> _Record set_:
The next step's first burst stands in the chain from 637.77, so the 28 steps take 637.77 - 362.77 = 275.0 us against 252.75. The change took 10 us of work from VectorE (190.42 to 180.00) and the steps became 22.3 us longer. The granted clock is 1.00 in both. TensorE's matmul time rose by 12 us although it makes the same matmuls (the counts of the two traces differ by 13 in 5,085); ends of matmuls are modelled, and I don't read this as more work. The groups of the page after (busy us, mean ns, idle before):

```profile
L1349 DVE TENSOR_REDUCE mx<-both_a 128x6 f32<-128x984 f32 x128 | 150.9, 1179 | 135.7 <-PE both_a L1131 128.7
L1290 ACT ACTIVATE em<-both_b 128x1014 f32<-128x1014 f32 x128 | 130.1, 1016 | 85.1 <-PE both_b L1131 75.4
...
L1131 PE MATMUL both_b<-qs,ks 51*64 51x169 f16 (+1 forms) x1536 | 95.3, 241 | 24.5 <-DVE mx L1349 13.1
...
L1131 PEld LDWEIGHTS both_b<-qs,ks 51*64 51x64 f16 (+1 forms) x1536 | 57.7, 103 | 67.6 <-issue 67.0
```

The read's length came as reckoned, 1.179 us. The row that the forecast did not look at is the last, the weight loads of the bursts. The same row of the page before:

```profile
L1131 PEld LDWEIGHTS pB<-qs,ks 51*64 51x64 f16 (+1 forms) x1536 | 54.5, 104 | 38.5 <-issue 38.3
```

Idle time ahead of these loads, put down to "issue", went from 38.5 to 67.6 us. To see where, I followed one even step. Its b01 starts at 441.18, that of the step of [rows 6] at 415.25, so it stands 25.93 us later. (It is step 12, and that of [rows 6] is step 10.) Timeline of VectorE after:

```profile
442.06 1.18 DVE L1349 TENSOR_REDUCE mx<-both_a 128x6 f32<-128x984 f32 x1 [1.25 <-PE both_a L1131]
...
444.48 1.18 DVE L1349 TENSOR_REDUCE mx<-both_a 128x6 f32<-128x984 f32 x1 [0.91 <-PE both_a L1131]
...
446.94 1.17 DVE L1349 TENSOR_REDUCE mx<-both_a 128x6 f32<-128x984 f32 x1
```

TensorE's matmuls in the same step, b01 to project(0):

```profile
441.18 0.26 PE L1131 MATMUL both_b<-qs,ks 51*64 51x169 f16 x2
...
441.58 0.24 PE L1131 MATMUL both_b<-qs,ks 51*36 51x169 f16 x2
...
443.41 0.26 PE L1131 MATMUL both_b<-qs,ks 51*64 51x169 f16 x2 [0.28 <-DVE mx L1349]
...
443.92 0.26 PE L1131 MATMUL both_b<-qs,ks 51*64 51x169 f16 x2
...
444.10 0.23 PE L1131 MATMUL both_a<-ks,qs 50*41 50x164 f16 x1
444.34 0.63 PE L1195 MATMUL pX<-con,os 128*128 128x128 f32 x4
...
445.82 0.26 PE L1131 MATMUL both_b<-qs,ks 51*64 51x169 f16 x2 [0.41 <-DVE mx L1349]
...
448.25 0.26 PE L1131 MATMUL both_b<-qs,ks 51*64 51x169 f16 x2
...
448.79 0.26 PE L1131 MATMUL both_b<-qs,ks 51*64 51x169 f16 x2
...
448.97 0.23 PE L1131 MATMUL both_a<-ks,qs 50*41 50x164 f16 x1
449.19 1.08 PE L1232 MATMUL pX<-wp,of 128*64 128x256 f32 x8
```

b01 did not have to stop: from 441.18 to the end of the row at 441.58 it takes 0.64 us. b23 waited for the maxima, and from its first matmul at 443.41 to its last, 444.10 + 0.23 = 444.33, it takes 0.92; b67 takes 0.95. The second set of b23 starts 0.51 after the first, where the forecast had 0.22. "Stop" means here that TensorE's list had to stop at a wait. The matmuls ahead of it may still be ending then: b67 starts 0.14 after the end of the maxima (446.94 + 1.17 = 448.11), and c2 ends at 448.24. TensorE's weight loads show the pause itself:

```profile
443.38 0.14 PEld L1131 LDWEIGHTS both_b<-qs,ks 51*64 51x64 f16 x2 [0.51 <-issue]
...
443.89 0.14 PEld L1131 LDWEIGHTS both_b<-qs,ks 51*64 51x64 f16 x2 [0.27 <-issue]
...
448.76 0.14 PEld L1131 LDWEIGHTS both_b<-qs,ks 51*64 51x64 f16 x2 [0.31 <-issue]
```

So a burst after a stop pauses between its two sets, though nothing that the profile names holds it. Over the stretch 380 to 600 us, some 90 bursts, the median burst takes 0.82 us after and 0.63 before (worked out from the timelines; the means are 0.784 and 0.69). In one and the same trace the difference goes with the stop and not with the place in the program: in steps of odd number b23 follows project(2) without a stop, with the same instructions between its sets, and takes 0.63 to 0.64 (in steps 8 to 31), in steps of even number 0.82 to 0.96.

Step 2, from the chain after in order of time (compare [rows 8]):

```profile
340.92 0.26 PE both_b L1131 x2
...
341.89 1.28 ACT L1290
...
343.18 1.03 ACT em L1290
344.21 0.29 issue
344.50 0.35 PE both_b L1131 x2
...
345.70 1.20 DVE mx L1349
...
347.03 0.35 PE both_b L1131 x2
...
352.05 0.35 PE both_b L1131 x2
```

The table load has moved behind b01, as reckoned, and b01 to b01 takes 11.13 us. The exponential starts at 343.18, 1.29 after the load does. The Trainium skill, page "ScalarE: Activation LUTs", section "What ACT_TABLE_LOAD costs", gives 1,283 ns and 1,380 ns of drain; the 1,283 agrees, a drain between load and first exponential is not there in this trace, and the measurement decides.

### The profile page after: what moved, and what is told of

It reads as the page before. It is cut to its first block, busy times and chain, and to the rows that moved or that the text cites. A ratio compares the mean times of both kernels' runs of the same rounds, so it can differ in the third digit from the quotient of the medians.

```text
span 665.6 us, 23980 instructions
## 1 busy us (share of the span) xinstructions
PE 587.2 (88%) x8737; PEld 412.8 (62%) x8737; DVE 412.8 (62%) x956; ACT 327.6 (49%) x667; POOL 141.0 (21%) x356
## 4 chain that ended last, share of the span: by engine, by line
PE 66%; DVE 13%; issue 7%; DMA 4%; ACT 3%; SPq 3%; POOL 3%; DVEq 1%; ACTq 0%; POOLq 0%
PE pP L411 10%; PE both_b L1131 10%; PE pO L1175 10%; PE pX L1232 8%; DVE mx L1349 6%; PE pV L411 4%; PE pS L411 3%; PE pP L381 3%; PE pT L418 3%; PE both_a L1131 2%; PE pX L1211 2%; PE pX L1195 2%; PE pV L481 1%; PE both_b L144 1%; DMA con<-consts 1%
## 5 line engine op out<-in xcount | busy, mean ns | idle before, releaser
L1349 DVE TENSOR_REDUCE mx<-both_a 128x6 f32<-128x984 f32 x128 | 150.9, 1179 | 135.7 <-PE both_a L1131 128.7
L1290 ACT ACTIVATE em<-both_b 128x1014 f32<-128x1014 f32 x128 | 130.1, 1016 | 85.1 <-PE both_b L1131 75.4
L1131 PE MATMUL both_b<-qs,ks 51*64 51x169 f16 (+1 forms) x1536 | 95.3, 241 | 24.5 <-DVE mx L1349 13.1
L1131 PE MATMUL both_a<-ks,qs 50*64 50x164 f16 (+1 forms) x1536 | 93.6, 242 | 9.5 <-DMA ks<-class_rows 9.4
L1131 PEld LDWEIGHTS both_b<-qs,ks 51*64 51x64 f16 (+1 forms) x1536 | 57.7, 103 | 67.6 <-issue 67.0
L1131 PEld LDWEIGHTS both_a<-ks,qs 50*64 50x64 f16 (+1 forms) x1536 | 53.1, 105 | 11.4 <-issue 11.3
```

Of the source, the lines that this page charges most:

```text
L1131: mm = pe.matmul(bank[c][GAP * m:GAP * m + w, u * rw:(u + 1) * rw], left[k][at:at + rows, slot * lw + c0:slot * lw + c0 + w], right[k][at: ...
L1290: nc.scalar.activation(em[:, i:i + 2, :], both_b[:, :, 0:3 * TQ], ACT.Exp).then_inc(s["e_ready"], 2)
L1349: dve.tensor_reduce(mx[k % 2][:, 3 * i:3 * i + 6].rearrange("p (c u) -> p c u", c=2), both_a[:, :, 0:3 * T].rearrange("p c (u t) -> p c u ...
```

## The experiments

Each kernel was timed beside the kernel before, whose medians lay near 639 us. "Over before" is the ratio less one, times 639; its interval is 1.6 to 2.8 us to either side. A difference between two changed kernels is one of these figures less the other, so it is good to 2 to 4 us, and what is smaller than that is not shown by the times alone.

> _What the task asks_: Find the string "share" in the entries above. Copy each line where it occurs.

> _Answer to this problem_:
## 1 busy us (share of the span) xinstructions
## 4 chain that ended last, share of the span: by engine, by line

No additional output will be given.